The Super Hornet components production was the first targeted by BCG, with an emphasis on single and double canopies and generator control units (GCU).

“Initially we started with those components but the shop may work on other airframes as well,” she said.

“Over time, as we pull away and go other shops, under the program, they will continue to fold in the rest of the workload and use the same process and procedures to manage the non-E and F workload. That way, all of our customers are happy instead of just one.”

Eventually, all FRCSW shops and off-site locations will undergo the NSS transformation. To date, all of the shops in Building 250 have been completed, most of those in Building 472 and the three main avionics shops, as well.

Programs that are heavily aligned to AIRSpeed, like the E-2 production line, don’t need a complete revamping of their procedures, Champagne noted.

“They were pretty Lean and had a lot of visual cues throughout. We really didn’t have to do a lot. They just needed to start the process of meetings and holding people accountable, using the actual NSS system to run their program,” she said.

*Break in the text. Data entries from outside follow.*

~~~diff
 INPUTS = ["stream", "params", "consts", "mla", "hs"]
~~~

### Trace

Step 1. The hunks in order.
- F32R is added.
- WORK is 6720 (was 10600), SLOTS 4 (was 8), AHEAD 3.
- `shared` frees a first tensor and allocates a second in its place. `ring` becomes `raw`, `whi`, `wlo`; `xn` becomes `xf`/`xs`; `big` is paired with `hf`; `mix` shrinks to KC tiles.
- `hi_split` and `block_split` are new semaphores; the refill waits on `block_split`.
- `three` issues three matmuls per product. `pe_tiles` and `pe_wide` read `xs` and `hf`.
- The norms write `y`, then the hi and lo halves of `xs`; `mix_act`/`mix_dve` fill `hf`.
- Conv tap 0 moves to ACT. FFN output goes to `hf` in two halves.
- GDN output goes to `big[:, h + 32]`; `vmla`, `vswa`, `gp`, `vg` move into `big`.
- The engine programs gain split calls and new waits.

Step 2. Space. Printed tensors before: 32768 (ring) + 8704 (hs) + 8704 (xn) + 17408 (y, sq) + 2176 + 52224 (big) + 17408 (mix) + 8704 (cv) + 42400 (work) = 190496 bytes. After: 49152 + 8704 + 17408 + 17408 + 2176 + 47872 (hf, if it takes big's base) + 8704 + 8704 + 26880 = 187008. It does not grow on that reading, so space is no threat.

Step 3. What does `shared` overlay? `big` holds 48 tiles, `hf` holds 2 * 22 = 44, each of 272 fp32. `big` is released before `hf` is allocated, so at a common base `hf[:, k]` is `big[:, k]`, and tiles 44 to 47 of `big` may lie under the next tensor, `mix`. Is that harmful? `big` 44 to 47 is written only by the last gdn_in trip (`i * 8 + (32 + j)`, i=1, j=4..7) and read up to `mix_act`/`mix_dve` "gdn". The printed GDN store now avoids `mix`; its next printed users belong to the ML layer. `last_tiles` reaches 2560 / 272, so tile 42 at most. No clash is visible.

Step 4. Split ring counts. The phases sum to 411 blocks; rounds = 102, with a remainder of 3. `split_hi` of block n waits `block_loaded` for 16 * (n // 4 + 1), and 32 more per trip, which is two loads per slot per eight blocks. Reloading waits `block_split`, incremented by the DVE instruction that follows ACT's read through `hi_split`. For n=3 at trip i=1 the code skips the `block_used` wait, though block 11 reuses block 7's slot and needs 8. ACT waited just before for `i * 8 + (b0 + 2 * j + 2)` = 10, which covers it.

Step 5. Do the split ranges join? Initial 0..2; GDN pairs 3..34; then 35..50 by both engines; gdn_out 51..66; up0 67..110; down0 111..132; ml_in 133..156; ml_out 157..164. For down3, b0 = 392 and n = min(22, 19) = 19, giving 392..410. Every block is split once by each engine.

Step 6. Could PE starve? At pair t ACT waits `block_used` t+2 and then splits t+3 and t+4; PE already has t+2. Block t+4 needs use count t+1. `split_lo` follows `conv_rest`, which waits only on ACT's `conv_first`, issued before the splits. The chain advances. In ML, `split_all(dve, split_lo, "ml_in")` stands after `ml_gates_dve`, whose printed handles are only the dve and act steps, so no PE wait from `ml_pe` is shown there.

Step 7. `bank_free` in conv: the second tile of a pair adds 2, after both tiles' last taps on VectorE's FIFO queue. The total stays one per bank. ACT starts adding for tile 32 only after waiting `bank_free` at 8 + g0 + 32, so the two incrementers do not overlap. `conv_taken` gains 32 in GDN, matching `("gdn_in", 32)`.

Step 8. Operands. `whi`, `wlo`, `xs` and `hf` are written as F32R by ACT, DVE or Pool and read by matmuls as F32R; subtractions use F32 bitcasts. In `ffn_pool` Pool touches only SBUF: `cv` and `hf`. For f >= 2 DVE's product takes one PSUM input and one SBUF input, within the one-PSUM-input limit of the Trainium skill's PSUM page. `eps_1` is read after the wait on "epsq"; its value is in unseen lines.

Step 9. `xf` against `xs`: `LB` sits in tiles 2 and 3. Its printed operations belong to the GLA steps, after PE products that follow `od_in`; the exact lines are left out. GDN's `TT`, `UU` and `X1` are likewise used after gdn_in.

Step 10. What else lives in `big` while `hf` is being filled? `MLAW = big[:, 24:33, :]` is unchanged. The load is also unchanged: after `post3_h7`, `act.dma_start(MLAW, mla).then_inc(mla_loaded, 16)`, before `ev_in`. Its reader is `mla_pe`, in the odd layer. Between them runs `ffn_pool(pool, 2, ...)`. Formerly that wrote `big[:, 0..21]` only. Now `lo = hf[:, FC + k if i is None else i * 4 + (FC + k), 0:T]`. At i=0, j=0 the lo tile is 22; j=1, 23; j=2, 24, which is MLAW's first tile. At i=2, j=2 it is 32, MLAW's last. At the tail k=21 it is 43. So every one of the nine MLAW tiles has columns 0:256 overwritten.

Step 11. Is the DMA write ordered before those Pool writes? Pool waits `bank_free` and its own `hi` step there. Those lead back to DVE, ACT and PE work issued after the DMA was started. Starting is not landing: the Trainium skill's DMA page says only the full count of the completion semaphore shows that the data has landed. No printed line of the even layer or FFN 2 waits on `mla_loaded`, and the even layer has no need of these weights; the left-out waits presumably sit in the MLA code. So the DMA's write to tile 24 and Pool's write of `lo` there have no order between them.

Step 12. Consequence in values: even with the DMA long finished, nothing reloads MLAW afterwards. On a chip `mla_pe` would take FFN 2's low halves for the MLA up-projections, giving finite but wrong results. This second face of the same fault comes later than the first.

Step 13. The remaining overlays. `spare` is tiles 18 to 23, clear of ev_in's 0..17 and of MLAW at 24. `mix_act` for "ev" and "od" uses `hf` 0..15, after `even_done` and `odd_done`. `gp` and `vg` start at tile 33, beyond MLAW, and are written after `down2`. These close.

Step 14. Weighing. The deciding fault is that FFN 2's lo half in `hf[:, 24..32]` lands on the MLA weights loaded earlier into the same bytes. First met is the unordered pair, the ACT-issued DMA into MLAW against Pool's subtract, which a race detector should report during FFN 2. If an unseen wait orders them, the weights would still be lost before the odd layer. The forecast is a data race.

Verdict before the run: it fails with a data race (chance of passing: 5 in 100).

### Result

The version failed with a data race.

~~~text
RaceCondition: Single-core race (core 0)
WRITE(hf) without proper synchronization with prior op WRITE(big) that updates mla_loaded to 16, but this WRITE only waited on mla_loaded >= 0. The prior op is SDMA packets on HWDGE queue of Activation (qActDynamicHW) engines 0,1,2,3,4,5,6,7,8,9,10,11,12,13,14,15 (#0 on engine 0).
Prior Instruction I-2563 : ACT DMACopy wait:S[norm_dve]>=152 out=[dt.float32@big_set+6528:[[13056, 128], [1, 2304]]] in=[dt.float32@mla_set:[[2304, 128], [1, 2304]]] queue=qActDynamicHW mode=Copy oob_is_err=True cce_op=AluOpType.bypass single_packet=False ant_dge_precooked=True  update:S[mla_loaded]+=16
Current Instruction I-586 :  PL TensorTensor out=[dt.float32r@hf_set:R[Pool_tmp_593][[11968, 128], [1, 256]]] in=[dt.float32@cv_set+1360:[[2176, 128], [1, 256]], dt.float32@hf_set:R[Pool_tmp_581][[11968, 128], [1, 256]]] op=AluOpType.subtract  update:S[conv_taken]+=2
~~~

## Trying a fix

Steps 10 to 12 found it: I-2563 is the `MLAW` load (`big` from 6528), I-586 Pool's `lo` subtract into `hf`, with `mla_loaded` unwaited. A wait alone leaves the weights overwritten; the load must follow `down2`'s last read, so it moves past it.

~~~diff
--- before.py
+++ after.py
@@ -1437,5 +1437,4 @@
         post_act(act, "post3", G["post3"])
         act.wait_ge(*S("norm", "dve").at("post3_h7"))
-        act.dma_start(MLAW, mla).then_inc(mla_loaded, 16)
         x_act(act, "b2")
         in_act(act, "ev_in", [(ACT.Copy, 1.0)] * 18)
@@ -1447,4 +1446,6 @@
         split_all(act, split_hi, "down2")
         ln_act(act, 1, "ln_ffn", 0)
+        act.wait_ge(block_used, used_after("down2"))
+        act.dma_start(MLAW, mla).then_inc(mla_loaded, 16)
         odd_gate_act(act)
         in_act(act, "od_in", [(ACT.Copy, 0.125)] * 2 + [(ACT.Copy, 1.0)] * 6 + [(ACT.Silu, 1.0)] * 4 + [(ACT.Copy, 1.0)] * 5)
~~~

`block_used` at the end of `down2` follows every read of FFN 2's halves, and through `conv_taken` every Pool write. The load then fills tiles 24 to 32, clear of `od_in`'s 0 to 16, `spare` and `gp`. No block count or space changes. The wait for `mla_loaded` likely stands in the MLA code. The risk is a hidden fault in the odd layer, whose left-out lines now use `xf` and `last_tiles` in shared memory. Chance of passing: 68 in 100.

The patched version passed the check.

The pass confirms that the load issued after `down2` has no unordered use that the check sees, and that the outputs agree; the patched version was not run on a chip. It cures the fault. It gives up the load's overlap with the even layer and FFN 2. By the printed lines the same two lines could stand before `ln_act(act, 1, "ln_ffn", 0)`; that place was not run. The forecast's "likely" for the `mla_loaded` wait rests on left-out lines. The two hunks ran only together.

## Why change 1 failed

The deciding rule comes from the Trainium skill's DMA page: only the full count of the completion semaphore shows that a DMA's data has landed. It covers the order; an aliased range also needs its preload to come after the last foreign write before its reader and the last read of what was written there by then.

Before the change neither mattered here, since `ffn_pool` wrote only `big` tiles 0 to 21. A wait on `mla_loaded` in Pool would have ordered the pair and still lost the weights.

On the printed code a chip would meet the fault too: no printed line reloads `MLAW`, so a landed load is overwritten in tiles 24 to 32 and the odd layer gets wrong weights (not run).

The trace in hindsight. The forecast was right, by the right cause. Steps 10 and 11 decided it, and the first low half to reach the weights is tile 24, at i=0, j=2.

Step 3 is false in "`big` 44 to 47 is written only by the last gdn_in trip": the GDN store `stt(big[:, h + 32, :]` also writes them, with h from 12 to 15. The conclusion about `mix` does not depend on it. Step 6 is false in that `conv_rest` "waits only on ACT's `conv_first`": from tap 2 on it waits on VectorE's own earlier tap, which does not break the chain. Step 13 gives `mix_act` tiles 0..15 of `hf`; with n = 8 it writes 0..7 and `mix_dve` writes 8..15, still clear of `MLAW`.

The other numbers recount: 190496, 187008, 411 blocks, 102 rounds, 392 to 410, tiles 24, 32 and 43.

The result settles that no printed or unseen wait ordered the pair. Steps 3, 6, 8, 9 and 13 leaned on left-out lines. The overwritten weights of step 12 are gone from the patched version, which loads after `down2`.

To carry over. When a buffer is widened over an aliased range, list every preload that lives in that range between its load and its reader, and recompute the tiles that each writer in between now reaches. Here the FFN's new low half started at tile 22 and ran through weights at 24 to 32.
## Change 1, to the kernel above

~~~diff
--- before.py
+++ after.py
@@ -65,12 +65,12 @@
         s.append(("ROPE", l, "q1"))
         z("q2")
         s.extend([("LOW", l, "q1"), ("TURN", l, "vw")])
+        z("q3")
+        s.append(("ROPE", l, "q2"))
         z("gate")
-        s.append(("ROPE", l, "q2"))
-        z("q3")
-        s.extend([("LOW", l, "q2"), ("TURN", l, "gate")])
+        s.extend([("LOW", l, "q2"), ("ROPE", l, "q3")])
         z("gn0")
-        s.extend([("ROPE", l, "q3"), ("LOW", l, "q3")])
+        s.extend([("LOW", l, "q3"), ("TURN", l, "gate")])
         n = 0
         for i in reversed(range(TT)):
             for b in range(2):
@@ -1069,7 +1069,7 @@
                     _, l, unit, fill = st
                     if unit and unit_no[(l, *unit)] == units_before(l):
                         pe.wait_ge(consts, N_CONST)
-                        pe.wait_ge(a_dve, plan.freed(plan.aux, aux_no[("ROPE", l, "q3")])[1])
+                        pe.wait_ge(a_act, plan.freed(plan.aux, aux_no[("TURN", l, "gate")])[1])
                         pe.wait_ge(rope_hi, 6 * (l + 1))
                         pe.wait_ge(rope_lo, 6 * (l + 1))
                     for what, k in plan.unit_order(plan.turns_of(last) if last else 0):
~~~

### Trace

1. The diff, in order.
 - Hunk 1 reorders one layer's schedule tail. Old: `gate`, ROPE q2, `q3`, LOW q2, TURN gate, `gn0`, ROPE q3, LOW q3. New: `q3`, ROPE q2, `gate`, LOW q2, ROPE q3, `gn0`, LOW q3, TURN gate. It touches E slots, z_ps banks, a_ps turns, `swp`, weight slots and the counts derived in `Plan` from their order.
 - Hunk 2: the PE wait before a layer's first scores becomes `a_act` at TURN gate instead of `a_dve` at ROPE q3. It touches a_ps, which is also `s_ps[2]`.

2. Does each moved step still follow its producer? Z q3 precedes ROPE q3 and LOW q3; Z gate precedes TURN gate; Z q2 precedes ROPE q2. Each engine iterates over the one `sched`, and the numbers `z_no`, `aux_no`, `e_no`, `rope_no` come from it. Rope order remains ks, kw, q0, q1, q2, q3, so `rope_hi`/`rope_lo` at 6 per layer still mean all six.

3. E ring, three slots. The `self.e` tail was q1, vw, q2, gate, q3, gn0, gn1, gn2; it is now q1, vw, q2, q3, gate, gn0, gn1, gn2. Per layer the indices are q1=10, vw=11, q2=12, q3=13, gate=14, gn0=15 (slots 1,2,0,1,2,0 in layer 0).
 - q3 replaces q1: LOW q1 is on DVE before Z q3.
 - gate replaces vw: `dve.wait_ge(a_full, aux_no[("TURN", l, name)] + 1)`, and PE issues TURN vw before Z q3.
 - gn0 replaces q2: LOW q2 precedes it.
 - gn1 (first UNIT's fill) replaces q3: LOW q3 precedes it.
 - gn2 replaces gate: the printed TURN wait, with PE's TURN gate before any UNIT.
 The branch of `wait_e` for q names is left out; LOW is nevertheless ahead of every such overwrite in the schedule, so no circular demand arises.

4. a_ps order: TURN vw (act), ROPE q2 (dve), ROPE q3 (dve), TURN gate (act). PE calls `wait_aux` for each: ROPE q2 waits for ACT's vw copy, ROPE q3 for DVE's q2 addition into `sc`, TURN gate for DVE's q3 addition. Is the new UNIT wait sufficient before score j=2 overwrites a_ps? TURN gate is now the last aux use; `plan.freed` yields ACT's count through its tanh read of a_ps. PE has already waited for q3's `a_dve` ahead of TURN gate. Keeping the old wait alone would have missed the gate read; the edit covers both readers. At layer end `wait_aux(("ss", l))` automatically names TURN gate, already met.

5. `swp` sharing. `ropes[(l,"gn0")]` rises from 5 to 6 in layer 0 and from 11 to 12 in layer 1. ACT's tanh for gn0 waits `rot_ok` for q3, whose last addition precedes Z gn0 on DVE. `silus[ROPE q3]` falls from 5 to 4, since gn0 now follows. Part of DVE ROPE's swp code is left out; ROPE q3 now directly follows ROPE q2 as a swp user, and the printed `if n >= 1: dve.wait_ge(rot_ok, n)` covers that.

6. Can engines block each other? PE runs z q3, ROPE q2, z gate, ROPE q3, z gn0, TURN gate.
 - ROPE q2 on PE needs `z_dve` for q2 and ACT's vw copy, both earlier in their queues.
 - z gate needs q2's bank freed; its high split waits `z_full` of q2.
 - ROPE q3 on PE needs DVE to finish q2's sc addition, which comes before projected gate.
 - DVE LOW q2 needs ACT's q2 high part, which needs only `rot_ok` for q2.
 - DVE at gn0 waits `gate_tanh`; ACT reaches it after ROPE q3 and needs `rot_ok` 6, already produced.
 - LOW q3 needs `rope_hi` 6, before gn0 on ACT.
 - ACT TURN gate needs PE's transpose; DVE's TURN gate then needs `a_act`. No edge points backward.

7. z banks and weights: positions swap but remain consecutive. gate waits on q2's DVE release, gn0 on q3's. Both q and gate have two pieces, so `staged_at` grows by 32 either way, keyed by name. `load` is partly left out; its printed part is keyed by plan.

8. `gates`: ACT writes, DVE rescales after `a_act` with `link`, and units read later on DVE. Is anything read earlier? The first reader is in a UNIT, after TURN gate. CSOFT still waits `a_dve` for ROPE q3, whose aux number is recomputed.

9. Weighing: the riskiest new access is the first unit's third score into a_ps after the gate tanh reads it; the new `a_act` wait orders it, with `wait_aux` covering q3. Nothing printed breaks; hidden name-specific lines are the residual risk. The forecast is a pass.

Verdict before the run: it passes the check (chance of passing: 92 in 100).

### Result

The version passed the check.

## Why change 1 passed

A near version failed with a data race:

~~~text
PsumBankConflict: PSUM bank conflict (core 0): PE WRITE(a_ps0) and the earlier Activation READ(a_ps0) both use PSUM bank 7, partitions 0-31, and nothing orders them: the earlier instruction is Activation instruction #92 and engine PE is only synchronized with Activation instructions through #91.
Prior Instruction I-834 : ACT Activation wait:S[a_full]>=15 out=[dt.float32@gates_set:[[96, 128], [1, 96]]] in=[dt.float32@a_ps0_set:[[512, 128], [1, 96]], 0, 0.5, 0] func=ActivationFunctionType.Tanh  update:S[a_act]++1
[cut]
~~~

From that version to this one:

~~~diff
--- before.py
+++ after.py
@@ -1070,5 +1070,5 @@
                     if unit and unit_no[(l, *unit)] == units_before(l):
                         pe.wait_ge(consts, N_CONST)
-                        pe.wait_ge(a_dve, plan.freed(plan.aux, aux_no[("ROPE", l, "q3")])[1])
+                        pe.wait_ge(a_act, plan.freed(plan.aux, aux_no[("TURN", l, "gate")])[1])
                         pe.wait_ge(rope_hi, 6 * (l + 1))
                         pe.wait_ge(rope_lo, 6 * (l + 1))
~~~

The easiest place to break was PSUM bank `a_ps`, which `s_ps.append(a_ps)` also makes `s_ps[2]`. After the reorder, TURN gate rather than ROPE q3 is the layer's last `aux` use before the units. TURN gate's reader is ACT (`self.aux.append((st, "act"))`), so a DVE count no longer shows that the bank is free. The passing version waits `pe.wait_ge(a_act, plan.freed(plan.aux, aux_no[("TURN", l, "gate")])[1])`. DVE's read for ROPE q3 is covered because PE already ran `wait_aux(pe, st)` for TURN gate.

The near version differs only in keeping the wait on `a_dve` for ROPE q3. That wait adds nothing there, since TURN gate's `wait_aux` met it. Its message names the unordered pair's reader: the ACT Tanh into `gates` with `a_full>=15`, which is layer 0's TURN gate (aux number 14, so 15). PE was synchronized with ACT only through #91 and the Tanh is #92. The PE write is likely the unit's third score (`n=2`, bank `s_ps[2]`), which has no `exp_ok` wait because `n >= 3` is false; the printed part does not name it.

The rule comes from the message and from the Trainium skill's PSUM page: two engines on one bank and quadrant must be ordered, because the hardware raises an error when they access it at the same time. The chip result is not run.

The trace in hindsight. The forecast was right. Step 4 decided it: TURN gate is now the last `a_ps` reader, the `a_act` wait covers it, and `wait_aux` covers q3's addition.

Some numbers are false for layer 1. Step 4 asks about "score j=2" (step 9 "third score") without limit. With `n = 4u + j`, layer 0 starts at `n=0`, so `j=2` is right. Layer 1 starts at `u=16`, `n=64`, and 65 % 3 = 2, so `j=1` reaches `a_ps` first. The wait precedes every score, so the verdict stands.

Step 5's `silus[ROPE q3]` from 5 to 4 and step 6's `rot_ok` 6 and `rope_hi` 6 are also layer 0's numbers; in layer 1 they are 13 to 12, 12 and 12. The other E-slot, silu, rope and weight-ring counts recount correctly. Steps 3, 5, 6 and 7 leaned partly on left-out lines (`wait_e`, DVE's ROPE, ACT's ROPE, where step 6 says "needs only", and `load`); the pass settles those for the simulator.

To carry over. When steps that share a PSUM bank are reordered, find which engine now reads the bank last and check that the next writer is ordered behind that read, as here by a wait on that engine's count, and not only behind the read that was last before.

Champagne and BCG are currently assessing the LM2500 engine program and plant maintenance.

“It’s been a great experience,” she said. “To see the appreciation from the shop personnel, and the supervision and leadership in the programs getting the attention they need — they’re very appreciative of that. And I got to see people who are now DPMs who went through the apprentice program when I was the apprentice programmer. It’s impressive to see how well they’re doing and how they’re dedicated to the success of this program.”

Champagne will complete 32 years of service to the command this year.